SYTA: Update for Public Offering Deal Dilution Impact to Fund Topline Growth & Working Capital

By T. Moore, CFA



Business News Update

Siyata Mobile Inc. SYTA completed a public offering of 8.7 million shares sold with common warrants. Combined effective offering price of $2.30 with net proceeds of approximately $18 million. Offering rationale is to fund growth and working capital, namely for the SD7 new product launch. Company now has approximately $20 million cash and $15 million net cash.

We raised our 2022 or 2023 revenue forecasts to reflect SD7 orders news. However, we lowered our price target valuation to $6 from $10 to reflect the large increase in share count and dilution.

We estimate breakeven adjusted EBITDA profitability in late 2022 for a re-rating of the stock.

Importantly, we now believe that Siyata Mobile is adequately funded for the next 12-18 months to support SD7 working capital and inventory for the launch, other growth initiatives and absorb minor net losses near-term.

Initial Orders for the SD7 device received in early December total more than $1.8 million for customers in the US and EMEA. We remain optimistic about the revenue potential from the SD7 launch for 2022 & 2023 topline.
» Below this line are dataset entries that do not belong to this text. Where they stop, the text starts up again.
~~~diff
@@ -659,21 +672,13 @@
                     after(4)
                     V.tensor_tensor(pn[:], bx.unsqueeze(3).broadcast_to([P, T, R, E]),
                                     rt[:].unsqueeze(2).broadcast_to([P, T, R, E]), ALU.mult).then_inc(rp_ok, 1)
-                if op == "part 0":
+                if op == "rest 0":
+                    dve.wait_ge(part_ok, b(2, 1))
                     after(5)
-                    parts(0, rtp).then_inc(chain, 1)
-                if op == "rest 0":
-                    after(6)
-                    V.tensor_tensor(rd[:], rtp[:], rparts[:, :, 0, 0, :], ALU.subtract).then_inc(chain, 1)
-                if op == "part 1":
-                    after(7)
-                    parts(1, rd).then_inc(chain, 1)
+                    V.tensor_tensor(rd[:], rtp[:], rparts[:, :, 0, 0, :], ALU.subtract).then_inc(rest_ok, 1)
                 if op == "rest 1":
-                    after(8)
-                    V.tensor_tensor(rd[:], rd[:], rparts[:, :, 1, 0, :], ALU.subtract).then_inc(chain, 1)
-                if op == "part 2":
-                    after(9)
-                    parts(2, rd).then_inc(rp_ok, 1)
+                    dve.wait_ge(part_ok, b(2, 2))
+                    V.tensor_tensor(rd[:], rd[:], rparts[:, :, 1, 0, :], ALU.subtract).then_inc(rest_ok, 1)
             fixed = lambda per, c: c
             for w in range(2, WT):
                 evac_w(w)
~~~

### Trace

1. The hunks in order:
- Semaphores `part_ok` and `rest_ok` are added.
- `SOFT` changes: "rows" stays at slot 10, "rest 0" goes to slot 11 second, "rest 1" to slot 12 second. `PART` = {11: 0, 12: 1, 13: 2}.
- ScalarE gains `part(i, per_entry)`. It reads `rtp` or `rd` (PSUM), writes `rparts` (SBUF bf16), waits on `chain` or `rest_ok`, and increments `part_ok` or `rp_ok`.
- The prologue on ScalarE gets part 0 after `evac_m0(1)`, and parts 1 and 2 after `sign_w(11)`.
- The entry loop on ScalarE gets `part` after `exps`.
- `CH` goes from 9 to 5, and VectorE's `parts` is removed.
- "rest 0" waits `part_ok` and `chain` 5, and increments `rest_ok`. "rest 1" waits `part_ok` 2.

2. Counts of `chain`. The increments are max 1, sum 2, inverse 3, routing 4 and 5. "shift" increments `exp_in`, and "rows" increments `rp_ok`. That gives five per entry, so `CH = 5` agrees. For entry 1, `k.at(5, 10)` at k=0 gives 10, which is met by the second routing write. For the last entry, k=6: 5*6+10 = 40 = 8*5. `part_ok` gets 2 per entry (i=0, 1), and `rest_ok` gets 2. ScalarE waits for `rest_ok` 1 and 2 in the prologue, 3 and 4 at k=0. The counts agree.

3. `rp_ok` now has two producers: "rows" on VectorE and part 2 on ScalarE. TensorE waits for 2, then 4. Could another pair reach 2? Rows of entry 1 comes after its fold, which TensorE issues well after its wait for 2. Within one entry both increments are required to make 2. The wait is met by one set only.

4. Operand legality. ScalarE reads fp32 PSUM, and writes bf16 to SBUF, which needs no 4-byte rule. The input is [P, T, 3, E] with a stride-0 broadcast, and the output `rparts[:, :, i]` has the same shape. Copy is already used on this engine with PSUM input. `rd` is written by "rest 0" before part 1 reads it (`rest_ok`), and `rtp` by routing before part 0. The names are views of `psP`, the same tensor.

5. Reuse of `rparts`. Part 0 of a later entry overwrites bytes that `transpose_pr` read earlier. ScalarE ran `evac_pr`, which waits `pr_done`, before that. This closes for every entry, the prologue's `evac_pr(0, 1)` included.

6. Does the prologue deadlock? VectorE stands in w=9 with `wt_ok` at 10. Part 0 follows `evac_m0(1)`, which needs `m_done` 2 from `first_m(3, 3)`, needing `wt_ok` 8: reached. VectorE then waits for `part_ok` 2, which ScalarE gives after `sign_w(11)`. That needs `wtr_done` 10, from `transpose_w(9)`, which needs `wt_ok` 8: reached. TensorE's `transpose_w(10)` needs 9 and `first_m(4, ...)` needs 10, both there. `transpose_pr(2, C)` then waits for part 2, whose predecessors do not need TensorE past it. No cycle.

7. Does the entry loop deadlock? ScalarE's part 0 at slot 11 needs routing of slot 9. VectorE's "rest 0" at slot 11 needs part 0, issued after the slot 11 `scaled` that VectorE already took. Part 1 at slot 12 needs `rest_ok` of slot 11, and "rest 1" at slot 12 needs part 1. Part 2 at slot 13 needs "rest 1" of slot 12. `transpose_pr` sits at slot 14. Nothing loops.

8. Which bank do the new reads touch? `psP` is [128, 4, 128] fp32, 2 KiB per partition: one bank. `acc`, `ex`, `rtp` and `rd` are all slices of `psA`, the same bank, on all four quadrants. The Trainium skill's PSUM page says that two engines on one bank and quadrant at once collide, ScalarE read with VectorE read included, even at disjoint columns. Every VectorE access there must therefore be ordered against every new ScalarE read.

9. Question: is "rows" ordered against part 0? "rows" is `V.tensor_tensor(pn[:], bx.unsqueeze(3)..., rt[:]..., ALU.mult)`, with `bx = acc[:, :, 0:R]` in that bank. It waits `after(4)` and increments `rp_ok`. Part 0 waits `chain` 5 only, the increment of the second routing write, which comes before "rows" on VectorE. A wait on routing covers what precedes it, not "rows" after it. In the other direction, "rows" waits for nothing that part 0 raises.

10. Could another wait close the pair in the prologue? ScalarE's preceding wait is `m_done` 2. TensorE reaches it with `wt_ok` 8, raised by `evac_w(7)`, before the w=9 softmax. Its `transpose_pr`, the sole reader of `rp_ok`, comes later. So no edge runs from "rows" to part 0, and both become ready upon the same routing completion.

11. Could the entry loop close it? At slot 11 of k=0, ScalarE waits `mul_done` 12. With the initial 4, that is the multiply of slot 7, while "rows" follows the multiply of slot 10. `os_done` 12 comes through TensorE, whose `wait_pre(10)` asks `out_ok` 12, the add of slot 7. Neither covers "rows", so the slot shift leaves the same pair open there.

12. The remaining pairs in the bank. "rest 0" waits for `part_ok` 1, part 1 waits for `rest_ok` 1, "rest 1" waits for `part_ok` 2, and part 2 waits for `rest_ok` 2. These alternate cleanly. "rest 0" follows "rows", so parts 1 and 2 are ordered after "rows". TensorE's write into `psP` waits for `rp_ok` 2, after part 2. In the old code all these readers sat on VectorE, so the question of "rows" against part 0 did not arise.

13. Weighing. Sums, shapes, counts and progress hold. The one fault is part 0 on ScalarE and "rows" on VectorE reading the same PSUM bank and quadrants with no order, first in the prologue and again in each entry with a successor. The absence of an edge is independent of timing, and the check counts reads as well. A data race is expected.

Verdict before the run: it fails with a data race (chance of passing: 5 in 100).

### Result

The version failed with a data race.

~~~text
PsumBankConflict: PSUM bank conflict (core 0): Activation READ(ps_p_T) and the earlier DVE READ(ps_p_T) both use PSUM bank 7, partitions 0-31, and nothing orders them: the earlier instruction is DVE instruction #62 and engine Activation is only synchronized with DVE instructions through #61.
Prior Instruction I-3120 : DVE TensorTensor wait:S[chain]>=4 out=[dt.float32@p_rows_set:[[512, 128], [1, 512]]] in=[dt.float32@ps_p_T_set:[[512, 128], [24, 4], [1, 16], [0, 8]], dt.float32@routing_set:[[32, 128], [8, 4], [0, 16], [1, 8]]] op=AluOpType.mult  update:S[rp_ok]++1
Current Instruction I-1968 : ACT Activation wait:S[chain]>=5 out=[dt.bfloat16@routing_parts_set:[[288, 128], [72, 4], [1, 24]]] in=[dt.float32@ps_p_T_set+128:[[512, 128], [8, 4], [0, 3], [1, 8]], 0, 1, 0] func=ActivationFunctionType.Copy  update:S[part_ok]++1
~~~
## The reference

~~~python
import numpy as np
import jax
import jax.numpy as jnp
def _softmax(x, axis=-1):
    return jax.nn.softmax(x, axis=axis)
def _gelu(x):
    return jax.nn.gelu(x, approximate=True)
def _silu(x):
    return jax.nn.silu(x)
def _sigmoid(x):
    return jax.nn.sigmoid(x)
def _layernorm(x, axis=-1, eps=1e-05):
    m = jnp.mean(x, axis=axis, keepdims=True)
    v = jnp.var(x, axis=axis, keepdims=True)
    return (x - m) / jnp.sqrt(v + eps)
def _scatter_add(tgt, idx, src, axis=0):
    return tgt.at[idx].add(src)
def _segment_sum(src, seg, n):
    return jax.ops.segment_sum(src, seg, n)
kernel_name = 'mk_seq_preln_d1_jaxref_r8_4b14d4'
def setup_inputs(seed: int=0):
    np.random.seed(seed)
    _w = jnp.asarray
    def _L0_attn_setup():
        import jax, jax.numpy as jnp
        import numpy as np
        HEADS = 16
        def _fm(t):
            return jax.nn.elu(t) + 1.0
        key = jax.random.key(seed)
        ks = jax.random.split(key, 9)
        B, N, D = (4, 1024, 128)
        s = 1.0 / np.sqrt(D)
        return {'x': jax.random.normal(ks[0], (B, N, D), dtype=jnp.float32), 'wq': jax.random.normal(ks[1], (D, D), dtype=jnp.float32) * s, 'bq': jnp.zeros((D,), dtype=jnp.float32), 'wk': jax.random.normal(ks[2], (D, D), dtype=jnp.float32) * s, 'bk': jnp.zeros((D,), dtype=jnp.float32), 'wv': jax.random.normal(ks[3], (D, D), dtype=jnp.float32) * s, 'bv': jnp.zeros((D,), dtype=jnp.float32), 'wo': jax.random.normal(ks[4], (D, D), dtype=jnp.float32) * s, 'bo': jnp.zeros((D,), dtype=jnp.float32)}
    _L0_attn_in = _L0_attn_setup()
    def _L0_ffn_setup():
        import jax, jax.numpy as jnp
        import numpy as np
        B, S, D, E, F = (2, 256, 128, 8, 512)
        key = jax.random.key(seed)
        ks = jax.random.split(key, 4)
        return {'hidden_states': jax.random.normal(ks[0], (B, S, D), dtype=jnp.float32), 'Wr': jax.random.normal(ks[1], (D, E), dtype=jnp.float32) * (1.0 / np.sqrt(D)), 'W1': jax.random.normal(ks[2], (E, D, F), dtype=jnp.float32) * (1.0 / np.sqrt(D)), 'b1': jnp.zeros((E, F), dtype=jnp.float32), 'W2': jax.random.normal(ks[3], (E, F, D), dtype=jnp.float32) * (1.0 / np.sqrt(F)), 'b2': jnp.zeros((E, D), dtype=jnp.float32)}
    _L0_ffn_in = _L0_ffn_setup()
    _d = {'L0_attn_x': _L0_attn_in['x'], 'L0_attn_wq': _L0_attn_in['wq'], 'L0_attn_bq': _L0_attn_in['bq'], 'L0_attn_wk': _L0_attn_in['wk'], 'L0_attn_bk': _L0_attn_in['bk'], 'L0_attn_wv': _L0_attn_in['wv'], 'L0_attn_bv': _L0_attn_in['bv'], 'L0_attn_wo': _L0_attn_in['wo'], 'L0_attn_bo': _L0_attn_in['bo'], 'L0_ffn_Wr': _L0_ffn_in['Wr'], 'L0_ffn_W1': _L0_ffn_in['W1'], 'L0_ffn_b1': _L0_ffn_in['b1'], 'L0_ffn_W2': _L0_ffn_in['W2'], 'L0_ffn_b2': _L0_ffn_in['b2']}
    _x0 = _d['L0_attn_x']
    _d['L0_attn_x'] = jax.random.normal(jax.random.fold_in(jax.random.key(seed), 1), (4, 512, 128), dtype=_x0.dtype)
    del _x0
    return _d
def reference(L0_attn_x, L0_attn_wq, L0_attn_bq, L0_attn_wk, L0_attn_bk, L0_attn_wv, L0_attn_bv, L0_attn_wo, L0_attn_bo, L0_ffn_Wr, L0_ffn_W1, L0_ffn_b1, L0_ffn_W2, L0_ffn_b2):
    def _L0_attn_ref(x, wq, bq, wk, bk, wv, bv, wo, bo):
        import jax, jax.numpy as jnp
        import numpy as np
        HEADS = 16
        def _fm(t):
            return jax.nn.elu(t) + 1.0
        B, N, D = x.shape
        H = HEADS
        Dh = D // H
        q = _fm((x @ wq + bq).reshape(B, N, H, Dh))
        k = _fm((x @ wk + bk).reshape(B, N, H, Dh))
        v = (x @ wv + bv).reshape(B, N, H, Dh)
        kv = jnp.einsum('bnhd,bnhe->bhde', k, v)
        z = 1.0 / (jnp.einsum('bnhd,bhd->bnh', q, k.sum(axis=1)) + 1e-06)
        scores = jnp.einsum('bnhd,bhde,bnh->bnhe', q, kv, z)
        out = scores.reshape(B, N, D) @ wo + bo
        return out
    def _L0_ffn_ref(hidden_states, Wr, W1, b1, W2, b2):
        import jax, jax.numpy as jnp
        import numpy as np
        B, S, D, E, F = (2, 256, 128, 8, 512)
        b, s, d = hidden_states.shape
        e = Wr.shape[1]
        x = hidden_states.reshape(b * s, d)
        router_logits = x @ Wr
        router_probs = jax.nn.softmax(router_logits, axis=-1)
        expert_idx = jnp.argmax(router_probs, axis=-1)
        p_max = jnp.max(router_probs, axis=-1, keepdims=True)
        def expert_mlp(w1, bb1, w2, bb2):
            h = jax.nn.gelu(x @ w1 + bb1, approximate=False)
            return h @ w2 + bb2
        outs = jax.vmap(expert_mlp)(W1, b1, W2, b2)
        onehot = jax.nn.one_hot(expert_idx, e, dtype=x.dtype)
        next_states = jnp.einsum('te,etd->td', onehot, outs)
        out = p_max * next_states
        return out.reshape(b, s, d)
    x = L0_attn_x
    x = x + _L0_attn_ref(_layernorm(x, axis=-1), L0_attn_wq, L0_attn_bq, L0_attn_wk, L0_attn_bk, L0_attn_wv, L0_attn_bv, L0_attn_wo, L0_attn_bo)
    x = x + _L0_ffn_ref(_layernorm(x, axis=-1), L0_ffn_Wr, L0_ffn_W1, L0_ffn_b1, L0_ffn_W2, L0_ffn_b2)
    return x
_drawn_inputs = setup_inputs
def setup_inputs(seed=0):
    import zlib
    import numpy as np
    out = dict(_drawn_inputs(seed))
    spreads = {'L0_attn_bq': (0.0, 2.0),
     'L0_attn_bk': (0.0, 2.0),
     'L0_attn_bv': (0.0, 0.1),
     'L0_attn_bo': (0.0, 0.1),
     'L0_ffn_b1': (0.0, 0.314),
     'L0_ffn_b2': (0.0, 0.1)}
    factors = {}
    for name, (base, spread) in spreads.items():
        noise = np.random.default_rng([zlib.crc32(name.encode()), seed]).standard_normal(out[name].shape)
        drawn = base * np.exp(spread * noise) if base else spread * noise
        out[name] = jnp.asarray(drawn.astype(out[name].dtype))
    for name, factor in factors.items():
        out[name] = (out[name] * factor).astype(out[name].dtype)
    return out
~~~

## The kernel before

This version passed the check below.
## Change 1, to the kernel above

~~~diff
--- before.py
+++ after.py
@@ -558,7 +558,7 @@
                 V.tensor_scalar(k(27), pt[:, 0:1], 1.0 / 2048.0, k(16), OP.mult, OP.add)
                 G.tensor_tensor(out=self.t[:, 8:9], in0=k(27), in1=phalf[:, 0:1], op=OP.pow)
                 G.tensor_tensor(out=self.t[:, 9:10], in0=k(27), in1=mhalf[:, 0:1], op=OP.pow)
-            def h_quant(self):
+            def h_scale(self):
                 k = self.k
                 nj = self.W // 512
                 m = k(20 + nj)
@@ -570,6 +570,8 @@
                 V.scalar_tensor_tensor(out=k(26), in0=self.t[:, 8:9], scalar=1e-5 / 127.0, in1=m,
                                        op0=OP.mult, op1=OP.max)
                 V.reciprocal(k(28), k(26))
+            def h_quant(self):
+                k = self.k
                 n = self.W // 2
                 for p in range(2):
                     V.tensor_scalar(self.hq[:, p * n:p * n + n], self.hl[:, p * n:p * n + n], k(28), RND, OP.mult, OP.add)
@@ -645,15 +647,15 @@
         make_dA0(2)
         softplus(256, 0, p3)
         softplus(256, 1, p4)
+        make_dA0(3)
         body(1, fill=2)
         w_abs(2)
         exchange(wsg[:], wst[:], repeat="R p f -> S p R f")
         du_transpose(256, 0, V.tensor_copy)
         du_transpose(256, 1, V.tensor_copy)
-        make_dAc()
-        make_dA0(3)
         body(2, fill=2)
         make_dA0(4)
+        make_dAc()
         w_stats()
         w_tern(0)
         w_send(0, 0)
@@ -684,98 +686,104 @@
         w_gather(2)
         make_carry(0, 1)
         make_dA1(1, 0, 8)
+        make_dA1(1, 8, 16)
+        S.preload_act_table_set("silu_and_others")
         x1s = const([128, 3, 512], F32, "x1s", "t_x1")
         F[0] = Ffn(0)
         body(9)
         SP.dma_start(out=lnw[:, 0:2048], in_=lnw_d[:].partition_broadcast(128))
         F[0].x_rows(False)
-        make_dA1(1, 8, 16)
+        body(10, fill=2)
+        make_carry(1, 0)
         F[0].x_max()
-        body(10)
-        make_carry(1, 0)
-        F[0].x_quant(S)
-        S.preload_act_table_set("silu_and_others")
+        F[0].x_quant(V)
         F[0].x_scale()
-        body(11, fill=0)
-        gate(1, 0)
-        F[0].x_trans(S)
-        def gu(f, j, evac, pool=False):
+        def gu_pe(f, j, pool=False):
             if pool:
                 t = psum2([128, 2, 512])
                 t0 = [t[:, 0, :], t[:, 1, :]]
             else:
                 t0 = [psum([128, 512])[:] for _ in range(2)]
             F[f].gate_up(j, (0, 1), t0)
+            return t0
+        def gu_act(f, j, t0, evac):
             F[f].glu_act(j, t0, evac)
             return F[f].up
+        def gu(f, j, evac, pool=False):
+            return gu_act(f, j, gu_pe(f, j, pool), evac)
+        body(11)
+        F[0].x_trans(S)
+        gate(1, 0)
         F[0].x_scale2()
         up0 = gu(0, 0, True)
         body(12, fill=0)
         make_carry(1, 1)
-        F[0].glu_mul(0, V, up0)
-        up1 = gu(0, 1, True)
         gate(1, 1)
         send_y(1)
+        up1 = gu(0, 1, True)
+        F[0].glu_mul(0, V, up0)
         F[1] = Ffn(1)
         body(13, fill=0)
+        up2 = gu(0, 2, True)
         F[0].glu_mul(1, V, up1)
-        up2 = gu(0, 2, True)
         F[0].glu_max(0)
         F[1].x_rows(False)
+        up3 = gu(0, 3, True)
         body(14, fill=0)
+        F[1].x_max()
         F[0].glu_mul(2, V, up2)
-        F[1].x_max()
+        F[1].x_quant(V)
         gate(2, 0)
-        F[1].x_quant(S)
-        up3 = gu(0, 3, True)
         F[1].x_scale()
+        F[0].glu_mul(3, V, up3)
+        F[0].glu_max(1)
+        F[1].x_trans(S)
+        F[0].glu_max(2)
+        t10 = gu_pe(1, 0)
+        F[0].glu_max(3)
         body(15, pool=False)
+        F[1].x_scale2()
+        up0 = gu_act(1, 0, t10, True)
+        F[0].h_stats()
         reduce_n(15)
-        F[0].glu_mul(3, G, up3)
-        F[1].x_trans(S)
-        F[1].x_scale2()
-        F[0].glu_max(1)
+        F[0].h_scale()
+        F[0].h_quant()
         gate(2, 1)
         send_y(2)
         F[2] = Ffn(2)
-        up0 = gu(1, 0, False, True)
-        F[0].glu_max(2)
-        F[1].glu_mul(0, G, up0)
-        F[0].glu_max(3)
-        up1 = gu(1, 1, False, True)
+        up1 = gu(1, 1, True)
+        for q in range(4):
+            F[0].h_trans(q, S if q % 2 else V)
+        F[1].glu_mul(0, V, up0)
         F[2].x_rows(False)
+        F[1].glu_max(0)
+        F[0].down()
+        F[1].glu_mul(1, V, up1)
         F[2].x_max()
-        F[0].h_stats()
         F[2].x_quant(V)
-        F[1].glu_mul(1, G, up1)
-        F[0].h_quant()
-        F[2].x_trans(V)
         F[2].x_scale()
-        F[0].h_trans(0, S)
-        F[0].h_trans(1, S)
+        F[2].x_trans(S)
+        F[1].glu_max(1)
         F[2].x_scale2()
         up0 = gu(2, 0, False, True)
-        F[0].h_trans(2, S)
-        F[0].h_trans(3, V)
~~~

We remind investors that Motorola Solutions (MSI) entered into a partnership agreement with Siyata Mobile for the launch of the new SD7 handset.

Factoring in news of order wins in December, we raise our SD7 revenues forecast to $5 million for 2022 (from $4 million prior) based on $300 pricepoint for 3.5% market share achievement in North America & Europe. $10 million revenues for 2023 (from $8 million prior).


We value Siyata Mobile using a peer comparables valuation methodology based on EV/Sales for 2022 and 2023 estimates. We typically prefer EV/EBITDA, P/E & P/FCF multiples, but this company has not achieved positive adjusted EBITDA on an annual basis. We forecast positive adjusted EBITDA in 2023.

We reach $6.00 stock price by applying the peer group average of 2.6x EV/Sales 2022 to the blended average of our 2022 & 2023 sales forecasts for SYTA (to factor in a full year of SD7).

Stock is trading at 1.2x our 2022 Sales estimate for a 55% discount to the peer group average. This large discount appears unwarranted and could narrow if the company executes well on revenue growth and gross margin expansion in 4Q21 and 2022. Cash balance is strong enough to fund its growth and working capital needs.

We used 13.7 million share count to factor in the recent public offering of new shares. We are not counting possible dilution from warrants or stock options with exercise prices far out-of-the-money.

Net Cash position of approximately $15 million as of 1/12/22 after factoring in the recent net proceeds of the deal raise (approximately $18m). We applied $15 million Net Cash to our price target and Enterprise Value calculations. Rather than $3 million Net Debt of 9/30/21 from its last balance sheet filing.